Meeting people whose potential never materialises or who have settled for the lowest level of happiness and fulfilment and whose expectation of life declines as they increasingly become locked into themselves is a very sad experience. If only they could know that Christians call Jesus “Saviour” because he said of himself “I am the way, the truth and the life”. [John 14,6] Indeed he said so many things that direct us to this deeper life to be had by feeding the human soul as well as the mind and body.
The message at the heart of the feeding of the five thousand was so important in mind of the early church that it is recorded in all four Gospels, because it contains important truths about the relationship between Christ and the figures and festivals of the Old Testament. Although it is an event teaching at many different levels, in St. John’s gospel it is even more than a miraculous satisfying of a crowd, it is a “Sign” for all who are seeking nourishment of more than hunger of the body but are aware also of a starvation of the soul. This deeper feeding is drawn out by St. John in the remaining part of Chapter 6 in a discourse that follows the feeding of the crowds. Jesus describes himself to his disciples as the bread of life that nourishes and does not fail us because it comes directly from God, “a treasure from heaven” not gained through our own human effort. It is a direct relationship with the divine itself.

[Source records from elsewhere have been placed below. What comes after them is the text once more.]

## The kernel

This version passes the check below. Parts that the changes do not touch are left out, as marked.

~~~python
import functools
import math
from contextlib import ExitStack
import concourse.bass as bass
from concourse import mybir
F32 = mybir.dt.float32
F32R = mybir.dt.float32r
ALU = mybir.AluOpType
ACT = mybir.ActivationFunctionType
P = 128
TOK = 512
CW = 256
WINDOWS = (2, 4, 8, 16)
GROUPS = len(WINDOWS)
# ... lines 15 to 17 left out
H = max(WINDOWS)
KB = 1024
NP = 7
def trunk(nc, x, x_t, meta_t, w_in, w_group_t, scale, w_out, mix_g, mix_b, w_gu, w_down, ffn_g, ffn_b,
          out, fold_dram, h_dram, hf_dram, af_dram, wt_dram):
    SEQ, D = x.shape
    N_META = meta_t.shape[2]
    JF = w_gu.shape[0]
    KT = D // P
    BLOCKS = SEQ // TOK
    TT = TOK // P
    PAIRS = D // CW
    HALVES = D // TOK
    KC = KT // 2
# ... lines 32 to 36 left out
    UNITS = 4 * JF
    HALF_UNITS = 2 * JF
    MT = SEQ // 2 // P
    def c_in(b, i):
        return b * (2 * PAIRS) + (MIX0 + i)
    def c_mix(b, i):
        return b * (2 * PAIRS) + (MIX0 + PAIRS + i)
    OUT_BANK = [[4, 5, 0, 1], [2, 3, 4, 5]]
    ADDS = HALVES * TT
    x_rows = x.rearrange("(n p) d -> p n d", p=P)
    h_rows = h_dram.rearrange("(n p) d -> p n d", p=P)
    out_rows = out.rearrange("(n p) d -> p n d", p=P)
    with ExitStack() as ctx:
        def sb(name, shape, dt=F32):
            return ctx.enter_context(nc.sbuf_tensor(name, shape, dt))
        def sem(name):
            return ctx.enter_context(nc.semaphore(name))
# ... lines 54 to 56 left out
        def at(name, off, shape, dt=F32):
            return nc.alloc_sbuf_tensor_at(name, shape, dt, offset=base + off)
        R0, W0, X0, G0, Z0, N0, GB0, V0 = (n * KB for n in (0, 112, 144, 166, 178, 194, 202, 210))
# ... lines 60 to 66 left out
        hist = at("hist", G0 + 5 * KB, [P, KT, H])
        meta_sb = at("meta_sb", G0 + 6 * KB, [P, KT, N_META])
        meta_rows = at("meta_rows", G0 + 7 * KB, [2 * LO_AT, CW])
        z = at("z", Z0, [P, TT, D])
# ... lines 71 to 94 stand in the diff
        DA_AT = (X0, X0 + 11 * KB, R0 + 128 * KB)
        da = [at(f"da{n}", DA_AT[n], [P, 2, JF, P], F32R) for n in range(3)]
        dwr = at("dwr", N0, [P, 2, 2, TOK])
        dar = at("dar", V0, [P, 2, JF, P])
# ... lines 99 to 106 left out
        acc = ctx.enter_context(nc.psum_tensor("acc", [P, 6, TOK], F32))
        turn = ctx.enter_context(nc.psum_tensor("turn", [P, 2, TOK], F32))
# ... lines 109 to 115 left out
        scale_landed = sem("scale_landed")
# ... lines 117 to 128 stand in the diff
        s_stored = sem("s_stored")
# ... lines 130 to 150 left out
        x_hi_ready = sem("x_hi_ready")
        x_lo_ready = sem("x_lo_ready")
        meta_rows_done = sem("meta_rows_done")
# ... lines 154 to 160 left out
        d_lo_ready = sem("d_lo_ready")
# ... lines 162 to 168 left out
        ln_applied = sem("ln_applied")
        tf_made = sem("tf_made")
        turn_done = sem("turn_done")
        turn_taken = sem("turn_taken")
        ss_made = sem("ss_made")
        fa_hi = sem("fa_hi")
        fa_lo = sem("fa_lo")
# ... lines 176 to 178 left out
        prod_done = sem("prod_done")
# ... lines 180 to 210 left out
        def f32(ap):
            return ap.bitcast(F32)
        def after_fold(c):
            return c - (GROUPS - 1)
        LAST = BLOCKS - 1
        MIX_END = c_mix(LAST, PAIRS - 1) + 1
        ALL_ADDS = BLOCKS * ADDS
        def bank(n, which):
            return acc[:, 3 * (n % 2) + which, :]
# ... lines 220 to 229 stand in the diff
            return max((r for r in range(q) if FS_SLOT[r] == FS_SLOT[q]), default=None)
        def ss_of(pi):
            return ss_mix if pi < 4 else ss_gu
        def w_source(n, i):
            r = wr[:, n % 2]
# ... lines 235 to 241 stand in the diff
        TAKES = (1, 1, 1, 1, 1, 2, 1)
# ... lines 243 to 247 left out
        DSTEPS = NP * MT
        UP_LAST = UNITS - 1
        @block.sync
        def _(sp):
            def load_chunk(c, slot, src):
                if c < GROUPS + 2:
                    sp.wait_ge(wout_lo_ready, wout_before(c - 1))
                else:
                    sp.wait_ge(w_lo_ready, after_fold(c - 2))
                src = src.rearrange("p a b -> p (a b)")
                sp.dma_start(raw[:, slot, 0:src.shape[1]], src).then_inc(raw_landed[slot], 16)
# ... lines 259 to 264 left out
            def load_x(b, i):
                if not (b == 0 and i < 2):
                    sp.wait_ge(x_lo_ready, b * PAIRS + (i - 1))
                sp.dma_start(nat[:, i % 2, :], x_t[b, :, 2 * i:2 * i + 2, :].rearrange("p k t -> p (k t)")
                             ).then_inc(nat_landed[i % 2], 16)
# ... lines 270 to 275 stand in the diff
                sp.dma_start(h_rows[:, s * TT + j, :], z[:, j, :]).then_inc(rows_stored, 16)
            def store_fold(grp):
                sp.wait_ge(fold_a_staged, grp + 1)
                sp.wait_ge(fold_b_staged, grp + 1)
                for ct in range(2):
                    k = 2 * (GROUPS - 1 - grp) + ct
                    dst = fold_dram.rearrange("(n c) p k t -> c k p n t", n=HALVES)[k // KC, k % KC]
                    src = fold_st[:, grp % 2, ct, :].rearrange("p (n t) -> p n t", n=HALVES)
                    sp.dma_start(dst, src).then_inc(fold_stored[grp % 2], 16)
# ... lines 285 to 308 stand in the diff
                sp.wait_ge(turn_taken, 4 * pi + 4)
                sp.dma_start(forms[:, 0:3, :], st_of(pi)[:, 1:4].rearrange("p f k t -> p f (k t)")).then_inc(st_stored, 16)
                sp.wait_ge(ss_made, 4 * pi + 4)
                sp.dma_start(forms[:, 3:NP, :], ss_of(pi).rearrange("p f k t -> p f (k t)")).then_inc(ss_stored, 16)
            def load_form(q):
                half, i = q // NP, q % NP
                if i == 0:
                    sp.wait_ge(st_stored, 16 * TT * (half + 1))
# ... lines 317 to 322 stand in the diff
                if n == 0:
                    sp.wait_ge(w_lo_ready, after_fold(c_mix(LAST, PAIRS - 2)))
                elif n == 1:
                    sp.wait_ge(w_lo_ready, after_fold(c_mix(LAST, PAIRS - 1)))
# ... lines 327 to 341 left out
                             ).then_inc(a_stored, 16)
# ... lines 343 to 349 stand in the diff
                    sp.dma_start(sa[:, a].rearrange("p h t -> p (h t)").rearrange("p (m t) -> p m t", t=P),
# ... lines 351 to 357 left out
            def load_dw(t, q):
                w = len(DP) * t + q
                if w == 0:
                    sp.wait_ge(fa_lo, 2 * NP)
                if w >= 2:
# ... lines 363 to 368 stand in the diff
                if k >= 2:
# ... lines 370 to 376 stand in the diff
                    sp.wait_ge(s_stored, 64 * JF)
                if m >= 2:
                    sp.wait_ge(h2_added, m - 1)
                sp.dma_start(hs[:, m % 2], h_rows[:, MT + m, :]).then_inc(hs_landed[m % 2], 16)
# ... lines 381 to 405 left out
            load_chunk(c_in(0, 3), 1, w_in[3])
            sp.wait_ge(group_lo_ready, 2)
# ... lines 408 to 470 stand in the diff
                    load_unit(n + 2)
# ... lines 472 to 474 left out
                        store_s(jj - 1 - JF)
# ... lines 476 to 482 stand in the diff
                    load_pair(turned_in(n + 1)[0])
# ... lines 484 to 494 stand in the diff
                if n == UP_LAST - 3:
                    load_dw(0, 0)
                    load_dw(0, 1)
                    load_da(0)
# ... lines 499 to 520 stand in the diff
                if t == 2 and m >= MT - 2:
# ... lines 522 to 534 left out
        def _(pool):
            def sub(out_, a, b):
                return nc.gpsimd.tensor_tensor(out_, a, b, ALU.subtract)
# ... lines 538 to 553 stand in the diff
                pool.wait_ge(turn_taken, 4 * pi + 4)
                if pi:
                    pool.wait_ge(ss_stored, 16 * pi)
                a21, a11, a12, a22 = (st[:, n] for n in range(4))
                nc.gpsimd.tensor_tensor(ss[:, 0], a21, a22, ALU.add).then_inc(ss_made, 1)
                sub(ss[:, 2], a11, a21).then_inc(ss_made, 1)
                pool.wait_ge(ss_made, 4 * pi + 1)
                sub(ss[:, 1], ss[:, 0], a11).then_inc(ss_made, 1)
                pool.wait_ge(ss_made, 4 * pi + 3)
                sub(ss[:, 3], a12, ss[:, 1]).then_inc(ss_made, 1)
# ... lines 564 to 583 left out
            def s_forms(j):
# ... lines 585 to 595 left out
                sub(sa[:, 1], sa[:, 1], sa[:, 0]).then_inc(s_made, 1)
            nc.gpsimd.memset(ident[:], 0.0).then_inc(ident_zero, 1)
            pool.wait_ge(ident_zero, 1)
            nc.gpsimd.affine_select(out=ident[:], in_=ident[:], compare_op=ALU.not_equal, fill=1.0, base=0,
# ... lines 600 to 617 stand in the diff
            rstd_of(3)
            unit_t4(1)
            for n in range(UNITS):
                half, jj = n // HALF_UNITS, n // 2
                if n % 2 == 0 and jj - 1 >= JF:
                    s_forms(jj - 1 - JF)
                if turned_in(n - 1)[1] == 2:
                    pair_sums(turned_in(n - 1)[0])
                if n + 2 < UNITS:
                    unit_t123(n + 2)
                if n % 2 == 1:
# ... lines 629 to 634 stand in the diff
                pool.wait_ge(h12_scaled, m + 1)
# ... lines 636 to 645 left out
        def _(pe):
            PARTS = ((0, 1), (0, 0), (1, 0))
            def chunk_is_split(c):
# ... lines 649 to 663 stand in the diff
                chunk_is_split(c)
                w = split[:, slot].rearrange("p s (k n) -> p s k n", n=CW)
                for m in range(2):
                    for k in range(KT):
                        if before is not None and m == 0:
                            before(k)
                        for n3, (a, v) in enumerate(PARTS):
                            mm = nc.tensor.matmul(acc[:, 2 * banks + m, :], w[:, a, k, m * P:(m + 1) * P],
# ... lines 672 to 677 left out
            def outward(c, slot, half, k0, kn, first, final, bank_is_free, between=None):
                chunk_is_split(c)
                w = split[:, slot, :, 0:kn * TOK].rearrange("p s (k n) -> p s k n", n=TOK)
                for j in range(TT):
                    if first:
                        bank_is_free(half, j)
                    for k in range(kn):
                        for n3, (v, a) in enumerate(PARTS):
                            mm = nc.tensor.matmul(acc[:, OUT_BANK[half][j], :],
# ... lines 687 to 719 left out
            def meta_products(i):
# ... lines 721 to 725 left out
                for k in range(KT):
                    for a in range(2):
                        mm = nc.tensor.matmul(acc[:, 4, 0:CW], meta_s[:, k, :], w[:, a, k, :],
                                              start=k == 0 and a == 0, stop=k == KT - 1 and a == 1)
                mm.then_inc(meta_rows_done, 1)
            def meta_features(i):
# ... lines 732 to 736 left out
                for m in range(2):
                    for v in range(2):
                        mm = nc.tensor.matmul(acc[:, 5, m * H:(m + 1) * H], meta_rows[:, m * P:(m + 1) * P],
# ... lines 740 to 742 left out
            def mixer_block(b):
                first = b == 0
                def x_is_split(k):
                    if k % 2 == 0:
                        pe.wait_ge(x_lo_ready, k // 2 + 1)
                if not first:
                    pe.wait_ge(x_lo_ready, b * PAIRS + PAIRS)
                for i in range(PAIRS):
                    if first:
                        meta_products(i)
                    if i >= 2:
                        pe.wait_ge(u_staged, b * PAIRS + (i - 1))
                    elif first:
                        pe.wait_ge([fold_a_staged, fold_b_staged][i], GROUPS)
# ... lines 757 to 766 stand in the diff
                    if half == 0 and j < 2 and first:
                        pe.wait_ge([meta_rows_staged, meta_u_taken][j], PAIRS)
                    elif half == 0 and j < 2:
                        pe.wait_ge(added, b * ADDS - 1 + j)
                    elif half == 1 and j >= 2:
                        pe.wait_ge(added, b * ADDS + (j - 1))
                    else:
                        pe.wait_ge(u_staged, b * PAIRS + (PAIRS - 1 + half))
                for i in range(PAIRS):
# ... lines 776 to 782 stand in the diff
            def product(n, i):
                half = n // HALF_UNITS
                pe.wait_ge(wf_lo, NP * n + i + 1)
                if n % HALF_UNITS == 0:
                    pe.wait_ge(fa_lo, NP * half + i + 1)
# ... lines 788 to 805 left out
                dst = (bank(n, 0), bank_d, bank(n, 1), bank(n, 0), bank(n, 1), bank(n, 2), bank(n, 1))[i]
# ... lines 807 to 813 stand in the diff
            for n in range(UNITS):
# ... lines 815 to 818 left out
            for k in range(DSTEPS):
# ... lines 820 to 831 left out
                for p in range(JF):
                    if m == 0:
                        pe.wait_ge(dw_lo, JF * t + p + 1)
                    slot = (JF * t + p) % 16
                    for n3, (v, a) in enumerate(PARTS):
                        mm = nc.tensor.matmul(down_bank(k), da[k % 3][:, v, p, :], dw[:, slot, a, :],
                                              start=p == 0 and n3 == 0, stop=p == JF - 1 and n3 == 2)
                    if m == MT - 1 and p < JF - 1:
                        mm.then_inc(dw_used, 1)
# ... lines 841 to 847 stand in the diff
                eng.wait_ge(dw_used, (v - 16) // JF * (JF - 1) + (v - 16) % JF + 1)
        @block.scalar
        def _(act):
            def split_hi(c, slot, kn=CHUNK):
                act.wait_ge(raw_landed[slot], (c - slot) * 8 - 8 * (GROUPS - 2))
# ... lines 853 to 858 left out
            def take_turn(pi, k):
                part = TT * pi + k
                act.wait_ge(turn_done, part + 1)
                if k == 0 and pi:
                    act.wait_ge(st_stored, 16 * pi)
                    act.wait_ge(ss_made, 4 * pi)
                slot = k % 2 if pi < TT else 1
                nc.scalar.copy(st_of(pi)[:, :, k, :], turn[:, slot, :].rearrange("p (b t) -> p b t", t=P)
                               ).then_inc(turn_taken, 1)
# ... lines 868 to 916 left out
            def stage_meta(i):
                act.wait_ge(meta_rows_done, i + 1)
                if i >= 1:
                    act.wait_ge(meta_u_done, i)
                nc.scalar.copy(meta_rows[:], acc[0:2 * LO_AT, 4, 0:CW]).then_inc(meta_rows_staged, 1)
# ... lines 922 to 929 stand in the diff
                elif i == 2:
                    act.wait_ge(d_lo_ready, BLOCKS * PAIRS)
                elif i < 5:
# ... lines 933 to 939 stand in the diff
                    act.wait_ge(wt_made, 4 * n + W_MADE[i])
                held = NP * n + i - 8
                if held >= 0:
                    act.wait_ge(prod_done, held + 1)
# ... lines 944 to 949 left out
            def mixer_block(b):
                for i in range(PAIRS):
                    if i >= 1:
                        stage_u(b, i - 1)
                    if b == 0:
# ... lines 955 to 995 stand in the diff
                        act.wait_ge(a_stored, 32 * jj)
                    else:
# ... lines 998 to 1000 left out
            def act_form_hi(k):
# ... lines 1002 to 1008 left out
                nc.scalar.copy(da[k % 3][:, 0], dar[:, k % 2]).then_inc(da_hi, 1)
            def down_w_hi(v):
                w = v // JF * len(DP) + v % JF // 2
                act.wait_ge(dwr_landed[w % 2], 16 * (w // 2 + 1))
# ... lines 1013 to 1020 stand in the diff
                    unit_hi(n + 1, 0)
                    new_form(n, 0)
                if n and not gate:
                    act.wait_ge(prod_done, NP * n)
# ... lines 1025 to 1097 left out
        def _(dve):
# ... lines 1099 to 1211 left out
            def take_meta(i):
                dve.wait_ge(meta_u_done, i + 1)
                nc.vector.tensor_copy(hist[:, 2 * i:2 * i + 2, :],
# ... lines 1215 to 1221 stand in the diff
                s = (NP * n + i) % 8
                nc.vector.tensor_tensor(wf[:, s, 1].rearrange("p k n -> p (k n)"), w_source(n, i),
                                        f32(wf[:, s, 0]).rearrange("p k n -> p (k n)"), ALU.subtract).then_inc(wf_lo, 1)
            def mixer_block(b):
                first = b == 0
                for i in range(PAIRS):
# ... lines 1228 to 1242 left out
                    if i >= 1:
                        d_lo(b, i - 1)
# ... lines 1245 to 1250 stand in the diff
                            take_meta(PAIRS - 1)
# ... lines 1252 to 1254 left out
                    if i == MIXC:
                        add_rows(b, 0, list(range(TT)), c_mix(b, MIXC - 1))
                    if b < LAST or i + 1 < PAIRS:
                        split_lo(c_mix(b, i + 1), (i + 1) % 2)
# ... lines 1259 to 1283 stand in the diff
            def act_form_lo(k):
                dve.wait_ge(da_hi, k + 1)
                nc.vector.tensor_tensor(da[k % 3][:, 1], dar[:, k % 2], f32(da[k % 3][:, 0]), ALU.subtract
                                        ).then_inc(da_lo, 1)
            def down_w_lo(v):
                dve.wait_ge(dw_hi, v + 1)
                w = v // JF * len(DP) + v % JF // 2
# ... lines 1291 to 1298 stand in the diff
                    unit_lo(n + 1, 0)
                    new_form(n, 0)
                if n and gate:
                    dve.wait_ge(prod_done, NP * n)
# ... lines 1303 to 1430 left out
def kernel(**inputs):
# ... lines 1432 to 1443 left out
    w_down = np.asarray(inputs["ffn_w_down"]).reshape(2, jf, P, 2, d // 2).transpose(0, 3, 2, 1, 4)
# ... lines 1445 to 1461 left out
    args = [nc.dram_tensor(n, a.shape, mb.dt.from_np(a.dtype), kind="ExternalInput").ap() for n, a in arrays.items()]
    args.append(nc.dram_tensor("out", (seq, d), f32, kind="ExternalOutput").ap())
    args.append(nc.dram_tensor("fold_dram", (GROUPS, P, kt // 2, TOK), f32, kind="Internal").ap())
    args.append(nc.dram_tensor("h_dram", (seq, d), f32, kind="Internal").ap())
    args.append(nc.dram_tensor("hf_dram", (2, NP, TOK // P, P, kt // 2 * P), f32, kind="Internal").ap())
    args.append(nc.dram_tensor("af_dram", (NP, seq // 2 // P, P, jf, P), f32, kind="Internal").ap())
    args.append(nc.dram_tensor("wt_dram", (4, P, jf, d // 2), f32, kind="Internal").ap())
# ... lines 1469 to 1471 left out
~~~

One of the great challenges facing Christianity today is to convey the idea that when humanity neglects the soul, it is on a course of self destruction. We hear the appeals of Sir David Attenborough that the environment is in crisis and the earth is losing more of its species, and to be sure he and his fellow advocates may be correct, but they do not go on to mention the equally chilling prospect of the extinction of the human soul with its ability to discern transcendence. For living only in a material existence hoping for permanent happiness, when God is dethroned, may result in a hell, a “dark night of the soul in which there is nothing beneath the surface of life and even the agnosticism of science and politics is itself an illusion.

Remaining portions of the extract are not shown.